The implicit policy of maintaining relatively stable acceptance rates at top AI conferences, despite exponentially growing submissions, introduces a critical structural vulnerability. This position paper characterizes a new systemic threat we term Agentic Denominator Gaming, in which a malicious actor deploys AI agents to generate and submit a large volume of superficially plausible but low-quality papers. Crucially, their objective is not the acceptance of low-quality papers, but rather to inflate the submission denominator and overwhelm reviewing capacity. Under a relatively stable acceptance rate, this dilution can systematically increase the publication probability of a small, targeted set of legitimate papers.
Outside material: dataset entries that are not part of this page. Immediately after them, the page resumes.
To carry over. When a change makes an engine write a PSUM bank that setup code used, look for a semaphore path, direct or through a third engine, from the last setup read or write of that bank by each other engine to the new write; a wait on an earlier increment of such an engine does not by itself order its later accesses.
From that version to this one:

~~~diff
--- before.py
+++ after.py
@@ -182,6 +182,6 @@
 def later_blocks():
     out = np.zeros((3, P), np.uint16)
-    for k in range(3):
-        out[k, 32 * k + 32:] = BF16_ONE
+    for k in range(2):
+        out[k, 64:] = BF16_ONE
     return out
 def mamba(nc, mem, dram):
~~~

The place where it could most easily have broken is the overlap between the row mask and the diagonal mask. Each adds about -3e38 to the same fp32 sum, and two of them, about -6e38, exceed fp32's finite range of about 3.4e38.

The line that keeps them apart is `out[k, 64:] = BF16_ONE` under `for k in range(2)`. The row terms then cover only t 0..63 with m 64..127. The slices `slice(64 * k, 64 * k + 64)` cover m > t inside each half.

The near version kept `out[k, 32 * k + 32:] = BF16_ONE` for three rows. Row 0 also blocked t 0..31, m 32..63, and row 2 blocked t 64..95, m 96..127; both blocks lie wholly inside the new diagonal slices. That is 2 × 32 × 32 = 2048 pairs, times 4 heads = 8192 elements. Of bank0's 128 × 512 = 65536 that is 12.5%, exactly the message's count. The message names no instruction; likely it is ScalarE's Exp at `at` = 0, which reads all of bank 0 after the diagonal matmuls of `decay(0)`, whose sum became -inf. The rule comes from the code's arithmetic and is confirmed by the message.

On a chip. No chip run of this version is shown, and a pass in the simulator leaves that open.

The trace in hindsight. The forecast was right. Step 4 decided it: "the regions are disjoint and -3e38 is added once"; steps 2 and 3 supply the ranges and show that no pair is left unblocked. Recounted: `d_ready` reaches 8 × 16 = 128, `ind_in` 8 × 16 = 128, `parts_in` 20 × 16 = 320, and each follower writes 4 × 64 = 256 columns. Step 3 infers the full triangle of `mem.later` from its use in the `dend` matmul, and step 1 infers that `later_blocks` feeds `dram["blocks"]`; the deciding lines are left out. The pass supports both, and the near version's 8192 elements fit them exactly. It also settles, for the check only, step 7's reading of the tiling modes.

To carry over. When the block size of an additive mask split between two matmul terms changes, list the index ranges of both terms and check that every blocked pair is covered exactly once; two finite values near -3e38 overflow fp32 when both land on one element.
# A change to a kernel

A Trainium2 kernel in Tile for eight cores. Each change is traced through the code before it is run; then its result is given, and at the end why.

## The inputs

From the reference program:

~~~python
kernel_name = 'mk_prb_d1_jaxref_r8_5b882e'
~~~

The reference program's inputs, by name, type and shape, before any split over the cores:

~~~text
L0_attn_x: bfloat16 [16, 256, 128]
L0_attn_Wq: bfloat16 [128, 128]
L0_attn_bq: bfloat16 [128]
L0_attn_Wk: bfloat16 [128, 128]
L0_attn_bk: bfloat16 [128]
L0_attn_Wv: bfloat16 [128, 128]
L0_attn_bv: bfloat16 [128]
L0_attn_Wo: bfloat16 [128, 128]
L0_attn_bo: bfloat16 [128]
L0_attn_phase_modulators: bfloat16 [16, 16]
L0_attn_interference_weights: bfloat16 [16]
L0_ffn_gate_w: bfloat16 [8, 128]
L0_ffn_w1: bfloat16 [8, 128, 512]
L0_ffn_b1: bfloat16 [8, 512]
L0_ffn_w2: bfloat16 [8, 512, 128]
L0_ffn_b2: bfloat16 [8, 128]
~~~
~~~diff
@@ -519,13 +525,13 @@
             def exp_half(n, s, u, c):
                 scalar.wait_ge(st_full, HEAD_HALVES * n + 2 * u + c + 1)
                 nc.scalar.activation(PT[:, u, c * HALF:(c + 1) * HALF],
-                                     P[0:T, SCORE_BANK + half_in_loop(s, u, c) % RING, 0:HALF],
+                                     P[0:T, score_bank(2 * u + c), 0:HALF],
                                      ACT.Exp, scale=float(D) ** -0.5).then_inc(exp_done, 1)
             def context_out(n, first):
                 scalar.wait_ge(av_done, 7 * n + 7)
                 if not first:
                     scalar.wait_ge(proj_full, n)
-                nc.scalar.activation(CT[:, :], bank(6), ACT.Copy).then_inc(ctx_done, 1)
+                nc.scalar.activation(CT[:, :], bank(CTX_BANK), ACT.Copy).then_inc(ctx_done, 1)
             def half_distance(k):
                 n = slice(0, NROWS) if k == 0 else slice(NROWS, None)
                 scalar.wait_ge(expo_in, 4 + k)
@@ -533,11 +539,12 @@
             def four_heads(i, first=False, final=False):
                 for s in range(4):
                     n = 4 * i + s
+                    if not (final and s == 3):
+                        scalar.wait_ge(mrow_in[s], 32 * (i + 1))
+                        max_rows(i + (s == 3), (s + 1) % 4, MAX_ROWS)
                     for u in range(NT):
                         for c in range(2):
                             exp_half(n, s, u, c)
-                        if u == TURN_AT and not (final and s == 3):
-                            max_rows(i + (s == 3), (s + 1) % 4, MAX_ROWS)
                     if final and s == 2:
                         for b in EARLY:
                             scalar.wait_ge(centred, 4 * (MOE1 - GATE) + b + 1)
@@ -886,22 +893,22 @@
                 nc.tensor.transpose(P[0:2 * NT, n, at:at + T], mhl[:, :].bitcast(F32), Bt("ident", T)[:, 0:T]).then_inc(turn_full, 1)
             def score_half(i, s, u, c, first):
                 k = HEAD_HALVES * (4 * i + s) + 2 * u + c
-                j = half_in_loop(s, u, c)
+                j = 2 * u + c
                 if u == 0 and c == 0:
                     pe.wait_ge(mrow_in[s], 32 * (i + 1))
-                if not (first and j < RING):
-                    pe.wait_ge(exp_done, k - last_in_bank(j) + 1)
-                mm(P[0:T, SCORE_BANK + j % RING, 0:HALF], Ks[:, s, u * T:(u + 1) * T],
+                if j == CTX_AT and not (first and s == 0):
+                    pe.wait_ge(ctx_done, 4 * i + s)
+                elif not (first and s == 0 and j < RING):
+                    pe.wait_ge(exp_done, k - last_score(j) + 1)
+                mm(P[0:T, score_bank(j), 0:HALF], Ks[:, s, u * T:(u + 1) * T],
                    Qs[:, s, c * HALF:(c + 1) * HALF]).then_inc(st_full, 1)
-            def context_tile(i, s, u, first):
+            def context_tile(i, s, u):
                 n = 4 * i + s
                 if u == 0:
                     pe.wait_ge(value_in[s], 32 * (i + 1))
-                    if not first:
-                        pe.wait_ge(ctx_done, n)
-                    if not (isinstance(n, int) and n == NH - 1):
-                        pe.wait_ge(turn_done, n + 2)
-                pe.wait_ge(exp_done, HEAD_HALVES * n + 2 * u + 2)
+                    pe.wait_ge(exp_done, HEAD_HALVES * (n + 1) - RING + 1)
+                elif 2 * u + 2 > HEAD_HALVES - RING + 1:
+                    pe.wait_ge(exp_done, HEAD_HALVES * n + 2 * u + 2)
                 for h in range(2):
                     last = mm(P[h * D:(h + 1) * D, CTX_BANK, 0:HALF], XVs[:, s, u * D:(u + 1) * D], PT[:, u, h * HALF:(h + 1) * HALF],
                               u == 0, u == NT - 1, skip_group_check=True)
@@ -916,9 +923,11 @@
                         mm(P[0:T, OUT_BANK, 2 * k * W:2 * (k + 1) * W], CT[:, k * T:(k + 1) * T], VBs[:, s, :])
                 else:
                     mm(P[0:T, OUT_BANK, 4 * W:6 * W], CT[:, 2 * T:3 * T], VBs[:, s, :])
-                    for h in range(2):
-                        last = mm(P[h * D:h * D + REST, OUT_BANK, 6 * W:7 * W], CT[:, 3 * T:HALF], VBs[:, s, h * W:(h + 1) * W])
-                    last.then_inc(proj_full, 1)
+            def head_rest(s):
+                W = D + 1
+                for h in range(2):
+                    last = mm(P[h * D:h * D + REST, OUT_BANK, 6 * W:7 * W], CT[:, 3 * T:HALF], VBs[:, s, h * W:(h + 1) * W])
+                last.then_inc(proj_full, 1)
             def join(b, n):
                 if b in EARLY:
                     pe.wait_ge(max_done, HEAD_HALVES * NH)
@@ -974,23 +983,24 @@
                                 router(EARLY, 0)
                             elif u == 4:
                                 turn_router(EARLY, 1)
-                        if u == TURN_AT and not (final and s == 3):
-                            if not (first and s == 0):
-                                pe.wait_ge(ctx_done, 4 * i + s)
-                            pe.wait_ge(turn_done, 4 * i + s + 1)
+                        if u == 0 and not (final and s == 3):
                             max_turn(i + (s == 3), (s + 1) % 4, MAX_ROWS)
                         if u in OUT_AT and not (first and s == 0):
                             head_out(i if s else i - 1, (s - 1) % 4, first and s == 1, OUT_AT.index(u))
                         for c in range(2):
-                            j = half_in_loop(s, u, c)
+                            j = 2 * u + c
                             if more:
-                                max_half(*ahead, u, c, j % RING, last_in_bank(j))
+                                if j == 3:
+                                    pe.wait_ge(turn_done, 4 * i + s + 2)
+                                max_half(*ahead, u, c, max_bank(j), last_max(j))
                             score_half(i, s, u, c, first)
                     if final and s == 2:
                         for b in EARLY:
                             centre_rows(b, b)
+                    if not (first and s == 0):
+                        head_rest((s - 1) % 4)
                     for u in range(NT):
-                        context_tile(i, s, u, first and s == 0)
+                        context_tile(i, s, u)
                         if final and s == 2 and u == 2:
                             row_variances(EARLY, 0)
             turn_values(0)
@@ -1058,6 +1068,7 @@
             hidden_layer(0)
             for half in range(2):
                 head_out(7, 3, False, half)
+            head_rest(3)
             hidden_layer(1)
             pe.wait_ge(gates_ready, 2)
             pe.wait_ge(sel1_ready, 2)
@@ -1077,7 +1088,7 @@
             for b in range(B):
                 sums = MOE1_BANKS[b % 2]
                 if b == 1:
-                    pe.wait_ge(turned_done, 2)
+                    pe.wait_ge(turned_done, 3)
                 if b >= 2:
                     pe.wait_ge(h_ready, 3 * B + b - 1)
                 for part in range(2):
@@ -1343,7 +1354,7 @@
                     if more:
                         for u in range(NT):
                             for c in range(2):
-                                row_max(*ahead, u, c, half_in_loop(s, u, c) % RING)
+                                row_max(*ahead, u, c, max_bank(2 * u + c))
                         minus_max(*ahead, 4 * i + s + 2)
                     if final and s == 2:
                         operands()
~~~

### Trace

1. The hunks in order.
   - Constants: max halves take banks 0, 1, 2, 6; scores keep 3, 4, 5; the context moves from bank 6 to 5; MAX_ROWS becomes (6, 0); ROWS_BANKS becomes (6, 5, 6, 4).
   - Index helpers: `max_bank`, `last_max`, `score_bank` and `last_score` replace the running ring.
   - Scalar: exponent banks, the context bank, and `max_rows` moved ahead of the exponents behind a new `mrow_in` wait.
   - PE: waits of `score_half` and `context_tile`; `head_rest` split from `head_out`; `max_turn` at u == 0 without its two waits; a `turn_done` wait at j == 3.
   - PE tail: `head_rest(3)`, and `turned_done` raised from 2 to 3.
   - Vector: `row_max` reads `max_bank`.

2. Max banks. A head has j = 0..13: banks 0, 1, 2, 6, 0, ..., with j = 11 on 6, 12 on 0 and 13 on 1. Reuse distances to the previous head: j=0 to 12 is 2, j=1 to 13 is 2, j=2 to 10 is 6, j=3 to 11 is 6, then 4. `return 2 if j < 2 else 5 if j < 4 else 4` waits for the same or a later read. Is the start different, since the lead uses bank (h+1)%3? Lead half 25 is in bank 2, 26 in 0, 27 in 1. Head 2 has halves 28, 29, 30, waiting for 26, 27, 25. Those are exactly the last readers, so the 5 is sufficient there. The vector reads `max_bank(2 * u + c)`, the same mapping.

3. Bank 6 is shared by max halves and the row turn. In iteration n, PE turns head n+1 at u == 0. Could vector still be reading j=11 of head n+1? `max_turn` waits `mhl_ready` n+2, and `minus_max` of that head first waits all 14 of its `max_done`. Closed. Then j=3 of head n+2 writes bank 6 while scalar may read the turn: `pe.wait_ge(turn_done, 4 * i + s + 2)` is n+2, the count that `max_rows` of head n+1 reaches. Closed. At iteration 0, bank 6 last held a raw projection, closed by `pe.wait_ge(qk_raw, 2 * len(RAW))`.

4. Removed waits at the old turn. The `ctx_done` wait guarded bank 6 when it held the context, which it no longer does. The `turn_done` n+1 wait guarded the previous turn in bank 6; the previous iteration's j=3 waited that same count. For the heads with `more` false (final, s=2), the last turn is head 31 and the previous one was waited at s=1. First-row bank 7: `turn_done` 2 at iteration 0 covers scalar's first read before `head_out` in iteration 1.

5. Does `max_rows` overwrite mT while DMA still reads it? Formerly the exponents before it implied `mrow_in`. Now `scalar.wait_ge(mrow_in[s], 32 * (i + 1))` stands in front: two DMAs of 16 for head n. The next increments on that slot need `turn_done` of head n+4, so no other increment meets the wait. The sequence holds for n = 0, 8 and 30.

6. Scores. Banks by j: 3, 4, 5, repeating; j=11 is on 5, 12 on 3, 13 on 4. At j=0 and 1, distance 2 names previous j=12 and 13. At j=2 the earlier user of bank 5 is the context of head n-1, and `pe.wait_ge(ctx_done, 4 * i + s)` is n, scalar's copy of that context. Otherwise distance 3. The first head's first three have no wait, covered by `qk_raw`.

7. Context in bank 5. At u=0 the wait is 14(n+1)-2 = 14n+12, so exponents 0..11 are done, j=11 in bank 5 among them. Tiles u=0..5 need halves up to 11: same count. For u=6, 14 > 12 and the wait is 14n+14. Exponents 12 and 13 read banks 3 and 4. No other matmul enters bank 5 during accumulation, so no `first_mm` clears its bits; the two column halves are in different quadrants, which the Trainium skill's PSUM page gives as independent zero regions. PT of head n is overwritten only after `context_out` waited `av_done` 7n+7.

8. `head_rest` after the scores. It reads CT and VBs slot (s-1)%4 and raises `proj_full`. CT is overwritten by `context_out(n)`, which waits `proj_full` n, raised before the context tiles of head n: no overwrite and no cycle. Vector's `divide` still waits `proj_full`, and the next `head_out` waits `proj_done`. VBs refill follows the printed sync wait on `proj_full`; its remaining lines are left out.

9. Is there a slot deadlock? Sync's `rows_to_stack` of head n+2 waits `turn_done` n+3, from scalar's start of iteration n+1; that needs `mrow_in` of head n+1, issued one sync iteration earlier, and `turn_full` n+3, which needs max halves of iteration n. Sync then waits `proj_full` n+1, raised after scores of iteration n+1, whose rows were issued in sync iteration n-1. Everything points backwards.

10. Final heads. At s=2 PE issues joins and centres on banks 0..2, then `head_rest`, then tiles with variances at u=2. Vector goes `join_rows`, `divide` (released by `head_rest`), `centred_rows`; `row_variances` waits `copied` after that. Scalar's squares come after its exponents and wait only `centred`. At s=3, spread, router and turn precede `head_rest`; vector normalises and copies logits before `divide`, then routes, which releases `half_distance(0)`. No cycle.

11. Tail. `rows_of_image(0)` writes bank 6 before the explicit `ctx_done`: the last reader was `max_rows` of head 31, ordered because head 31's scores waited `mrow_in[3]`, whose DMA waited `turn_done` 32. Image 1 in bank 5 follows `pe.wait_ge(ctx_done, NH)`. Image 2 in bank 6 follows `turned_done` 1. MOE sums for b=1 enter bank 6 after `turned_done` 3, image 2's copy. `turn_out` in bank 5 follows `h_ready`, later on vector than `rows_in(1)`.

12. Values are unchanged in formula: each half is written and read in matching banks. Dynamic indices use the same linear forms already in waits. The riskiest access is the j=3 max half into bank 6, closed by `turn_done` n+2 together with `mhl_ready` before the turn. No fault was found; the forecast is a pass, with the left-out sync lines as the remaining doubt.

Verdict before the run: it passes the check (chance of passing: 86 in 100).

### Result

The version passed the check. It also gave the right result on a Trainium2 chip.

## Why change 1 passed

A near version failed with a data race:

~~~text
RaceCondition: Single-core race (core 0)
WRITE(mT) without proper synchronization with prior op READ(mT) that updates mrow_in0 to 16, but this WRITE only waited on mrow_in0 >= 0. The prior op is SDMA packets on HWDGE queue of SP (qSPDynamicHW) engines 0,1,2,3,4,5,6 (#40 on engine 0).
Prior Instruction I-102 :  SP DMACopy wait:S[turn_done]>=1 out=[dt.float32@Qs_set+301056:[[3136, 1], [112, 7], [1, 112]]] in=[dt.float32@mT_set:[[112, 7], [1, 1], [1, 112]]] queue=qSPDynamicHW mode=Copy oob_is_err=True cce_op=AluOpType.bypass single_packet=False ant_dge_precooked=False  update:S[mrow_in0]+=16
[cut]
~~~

We analyze the practical feasibility of this threat and its broader consequences, including intensified reviewer burnout, degraded review quality, and the emergence of industrialized automated agent mills. Finally, we propose and evaluate a range of mitigation strategies, and argue that durable protection will require system-level policy and incentive reforms, rather than relying primarily on technical detection alone.